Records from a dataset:

=== Begin Enclosure ===

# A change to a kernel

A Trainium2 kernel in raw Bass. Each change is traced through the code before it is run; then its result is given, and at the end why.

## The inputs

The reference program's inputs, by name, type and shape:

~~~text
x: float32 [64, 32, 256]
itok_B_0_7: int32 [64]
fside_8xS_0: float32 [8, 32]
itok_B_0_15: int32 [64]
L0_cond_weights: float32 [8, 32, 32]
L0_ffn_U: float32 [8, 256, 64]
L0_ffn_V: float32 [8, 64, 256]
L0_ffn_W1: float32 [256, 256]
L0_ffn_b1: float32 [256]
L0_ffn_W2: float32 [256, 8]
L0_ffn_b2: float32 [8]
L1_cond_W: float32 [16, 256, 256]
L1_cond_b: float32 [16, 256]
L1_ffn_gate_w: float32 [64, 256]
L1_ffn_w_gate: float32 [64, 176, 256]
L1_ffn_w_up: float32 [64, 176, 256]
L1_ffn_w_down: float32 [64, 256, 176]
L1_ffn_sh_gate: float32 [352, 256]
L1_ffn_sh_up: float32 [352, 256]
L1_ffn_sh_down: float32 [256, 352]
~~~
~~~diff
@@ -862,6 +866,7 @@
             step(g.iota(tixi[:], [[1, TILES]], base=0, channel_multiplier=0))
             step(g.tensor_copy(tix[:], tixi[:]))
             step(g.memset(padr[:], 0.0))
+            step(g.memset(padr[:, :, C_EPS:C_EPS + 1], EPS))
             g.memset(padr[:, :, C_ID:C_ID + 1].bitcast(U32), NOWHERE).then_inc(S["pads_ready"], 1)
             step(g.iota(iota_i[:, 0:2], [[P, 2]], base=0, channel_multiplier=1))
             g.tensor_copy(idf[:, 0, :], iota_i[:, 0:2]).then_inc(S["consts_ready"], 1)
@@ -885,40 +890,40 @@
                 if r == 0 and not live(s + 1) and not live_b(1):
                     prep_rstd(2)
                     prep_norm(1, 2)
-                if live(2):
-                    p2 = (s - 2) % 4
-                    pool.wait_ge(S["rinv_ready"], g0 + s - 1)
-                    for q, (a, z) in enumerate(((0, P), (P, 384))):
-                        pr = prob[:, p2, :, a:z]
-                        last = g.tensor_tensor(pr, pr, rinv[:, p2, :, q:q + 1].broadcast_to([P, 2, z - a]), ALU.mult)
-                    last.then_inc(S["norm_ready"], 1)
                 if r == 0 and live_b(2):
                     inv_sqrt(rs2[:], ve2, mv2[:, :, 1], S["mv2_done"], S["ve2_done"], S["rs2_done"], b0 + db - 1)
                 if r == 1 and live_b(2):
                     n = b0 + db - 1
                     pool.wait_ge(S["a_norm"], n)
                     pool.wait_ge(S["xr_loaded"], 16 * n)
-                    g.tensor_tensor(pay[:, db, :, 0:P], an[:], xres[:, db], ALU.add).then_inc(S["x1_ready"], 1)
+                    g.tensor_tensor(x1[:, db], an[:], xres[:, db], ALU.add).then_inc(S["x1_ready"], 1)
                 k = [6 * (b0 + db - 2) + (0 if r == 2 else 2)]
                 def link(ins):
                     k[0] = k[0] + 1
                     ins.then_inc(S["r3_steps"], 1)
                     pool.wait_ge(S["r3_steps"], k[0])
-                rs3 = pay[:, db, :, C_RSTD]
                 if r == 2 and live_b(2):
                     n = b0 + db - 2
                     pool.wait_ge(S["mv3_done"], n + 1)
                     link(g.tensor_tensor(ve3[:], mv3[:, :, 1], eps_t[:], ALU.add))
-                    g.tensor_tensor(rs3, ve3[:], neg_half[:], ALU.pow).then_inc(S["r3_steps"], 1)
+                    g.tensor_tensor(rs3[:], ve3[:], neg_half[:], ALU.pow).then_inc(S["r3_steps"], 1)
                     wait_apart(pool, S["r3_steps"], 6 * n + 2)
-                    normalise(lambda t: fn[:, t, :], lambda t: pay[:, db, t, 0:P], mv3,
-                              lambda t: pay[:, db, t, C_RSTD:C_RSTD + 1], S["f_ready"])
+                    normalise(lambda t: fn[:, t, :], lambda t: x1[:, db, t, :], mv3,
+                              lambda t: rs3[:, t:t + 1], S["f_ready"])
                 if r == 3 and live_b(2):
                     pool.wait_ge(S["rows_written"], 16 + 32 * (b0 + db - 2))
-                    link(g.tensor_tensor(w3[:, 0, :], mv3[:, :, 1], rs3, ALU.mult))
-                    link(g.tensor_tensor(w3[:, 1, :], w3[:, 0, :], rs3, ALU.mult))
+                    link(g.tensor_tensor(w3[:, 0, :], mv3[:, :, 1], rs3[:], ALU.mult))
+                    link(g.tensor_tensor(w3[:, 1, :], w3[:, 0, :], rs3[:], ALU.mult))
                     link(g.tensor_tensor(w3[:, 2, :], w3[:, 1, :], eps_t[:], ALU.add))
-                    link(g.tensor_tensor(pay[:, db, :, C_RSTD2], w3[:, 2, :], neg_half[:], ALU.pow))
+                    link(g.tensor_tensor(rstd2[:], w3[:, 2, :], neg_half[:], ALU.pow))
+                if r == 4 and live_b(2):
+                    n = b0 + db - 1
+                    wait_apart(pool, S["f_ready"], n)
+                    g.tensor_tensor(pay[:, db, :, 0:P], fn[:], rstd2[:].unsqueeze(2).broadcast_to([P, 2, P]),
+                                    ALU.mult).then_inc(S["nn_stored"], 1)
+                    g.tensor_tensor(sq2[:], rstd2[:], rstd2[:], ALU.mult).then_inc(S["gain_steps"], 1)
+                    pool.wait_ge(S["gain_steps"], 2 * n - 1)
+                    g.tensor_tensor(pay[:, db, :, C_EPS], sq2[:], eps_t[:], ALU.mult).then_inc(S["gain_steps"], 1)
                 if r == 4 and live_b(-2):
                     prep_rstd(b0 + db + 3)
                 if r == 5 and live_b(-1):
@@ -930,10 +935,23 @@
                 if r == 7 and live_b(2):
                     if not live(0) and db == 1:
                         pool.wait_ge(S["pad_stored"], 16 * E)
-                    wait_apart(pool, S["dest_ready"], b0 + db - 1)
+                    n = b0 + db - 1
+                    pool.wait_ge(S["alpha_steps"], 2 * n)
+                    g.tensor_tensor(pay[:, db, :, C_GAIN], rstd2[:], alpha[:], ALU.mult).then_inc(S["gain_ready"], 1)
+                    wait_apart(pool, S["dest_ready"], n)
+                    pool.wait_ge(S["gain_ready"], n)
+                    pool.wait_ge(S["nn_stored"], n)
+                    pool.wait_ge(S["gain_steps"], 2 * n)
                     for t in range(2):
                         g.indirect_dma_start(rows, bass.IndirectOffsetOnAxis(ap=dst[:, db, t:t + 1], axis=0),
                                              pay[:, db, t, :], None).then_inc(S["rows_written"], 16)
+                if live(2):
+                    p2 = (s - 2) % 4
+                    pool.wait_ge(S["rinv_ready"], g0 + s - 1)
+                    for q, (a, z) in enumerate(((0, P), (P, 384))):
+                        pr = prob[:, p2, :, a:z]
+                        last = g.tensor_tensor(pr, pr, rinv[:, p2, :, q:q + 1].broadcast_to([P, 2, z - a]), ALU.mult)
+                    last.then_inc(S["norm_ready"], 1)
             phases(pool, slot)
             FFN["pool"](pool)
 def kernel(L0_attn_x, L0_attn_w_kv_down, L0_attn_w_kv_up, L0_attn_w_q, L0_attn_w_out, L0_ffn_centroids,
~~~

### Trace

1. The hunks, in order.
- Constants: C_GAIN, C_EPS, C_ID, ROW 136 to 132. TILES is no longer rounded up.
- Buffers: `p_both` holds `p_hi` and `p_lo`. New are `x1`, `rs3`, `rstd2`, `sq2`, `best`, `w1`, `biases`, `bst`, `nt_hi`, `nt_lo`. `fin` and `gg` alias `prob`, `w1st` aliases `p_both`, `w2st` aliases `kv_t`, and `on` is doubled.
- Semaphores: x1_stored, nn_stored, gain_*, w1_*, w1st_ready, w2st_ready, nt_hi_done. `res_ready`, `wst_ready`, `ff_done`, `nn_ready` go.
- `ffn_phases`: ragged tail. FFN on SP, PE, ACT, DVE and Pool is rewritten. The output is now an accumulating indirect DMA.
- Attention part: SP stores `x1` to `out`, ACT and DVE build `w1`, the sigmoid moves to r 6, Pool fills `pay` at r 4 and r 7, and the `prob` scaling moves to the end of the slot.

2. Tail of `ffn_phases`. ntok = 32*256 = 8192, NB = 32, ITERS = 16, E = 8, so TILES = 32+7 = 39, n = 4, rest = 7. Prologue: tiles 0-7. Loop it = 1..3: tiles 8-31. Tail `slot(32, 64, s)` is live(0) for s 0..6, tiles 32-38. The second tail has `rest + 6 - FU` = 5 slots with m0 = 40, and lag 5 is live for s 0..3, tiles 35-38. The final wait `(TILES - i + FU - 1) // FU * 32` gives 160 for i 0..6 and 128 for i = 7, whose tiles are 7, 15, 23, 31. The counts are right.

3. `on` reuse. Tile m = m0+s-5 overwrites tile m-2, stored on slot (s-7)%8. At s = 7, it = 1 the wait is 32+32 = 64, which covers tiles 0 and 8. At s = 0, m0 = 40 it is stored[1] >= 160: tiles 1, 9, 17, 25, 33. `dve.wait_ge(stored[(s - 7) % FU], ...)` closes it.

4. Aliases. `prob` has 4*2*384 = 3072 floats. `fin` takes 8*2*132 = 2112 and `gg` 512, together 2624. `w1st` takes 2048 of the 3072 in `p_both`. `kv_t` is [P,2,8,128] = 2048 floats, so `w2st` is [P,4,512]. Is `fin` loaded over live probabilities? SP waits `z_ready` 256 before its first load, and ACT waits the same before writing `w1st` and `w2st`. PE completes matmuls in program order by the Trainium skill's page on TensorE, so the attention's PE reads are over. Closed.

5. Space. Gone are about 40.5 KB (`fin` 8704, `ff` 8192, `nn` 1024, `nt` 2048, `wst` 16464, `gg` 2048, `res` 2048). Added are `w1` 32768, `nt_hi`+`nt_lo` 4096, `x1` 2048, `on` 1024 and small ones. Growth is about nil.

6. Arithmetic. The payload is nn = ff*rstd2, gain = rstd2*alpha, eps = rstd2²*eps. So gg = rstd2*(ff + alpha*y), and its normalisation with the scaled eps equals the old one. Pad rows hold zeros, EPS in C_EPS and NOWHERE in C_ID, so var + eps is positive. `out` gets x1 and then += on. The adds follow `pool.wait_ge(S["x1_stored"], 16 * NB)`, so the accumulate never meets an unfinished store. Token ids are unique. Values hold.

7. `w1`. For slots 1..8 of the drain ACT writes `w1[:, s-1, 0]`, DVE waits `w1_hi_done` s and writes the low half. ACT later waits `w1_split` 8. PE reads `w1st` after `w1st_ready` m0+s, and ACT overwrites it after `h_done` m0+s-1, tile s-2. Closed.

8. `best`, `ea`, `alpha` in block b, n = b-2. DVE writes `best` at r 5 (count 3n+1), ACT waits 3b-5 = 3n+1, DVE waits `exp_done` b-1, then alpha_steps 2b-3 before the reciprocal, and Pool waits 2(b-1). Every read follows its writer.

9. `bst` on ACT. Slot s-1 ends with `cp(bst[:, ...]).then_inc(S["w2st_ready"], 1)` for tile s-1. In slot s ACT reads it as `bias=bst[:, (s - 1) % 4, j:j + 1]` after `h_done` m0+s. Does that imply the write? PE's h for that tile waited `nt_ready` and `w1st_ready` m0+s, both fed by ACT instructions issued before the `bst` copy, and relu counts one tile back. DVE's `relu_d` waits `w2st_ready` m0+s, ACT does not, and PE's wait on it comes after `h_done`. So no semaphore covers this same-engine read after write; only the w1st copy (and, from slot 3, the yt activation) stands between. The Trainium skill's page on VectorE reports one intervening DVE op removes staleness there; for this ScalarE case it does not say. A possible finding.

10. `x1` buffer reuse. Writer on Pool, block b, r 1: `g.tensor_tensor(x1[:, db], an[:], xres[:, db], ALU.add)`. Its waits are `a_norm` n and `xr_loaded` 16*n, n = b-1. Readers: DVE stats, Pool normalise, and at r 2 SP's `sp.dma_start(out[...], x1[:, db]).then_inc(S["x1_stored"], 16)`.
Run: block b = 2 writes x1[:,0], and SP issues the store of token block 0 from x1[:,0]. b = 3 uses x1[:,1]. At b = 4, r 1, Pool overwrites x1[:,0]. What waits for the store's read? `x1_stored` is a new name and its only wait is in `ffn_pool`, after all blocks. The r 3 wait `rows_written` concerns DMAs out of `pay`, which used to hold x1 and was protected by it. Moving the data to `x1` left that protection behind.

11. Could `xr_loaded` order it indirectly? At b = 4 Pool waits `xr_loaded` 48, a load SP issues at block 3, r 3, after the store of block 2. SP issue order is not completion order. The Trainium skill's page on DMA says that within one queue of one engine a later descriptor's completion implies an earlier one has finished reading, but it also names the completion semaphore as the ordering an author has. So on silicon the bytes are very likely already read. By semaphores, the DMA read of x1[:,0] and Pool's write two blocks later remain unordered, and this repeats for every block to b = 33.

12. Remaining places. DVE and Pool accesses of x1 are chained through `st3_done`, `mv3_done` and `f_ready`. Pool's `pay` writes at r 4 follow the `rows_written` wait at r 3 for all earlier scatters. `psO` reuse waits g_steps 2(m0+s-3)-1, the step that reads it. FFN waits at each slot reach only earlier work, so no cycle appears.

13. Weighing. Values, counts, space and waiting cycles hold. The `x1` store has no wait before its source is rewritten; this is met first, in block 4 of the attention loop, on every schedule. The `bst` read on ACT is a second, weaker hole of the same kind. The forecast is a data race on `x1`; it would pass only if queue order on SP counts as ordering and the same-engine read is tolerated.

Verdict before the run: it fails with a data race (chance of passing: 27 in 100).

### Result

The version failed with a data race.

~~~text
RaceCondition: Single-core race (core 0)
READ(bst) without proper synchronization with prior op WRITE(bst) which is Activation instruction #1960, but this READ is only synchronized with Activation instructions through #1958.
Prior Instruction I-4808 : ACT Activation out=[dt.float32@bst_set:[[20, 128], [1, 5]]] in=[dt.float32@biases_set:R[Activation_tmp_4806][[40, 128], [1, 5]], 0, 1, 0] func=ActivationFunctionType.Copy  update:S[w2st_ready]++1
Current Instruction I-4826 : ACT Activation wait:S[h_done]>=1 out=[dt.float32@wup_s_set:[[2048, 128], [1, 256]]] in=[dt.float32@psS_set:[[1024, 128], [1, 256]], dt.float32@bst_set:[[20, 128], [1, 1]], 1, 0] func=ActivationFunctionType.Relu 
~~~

=== End Enclosure ===

» WHAT THIS TASK INVOLVES
Retype only the stretch of lines above starting at the one with "A possible finding." and stopping at the one with "block to b = 33.", exactly as written, with both kept.

» RESPONSE FOR THIS EXERCISE
9. `bst` on ACT. Slot s-1 ends with `cp(bst[:, ...]).then_inc(S["w2st_ready"], 1)` for tile s-1. In slot s ACT reads it as `bias=bst[:, (s - 1) % 4, j:j + 1]` after `h_done` m0+s. Does that imply the write? PE's h for that tile waited `nt_ready` and `w1st_ready` m0+s, both fed by ACT instructions issued before the `bst` copy, and relu counts one tile back. DVE's `relu_d` waits `w2st_ready` m0+s, ACT does not, and PE's wait on it comes after `h_done`. So no semaphore covers this same-engine read after write; only the w1st copy (and, from slot 3, the yt activation) stands between. The Trainium skill's page on VectorE reports one intervening DVE op removes staleness there; for this ScalarE case it does not say. A possible finding.

10. `x1` buffer reuse. Writer on Pool, block b, r 1: `g.tensor_tensor(x1[:, db], an[:], xres[:, db], ALU.add)`. Its waits are `a_norm` n and `xr_loaded` 16*n, n = b-1. Readers: DVE stats, Pool normalise, and at r 2 SP's `sp.dma_start(out[...], x1[:, db]).then_inc(S["x1_stored"], 16)`.
Run: block b = 2 writes x1[:,0], and SP issues the store of token block 0 from x1[:,0]. b = 3 uses x1[:,1]. At b = 4, r 1, Pool overwrites x1[:,0]. What waits for the store's read? `x1_stored` is a new name and its only wait is in `ffn_pool`, after all blocks. The r 3 wait `rows_written` concerns DMAs out of `pay`, which used to hold x1 and was protected by it. Moving the data to `x1` left that protection behind.

11. Could `xr_loaded` order it indirectly? At b = 4 Pool waits `xr_loaded` 48, a load SP issues at block 3, r 3, after the store of block 2. SP issue order is not completion order. The Trainium skill's page on DMA says that within one queue of one engine a later descriptor's completion implies an earlier one has finished reading, but it also names the completion semaphore as the ordering an author has. So on silicon the bytes are very likely already read. By semaphores, the DMA read of x1[:,0] and Pool's write two blocks later remain unordered, and this repeats for every block to b = 33.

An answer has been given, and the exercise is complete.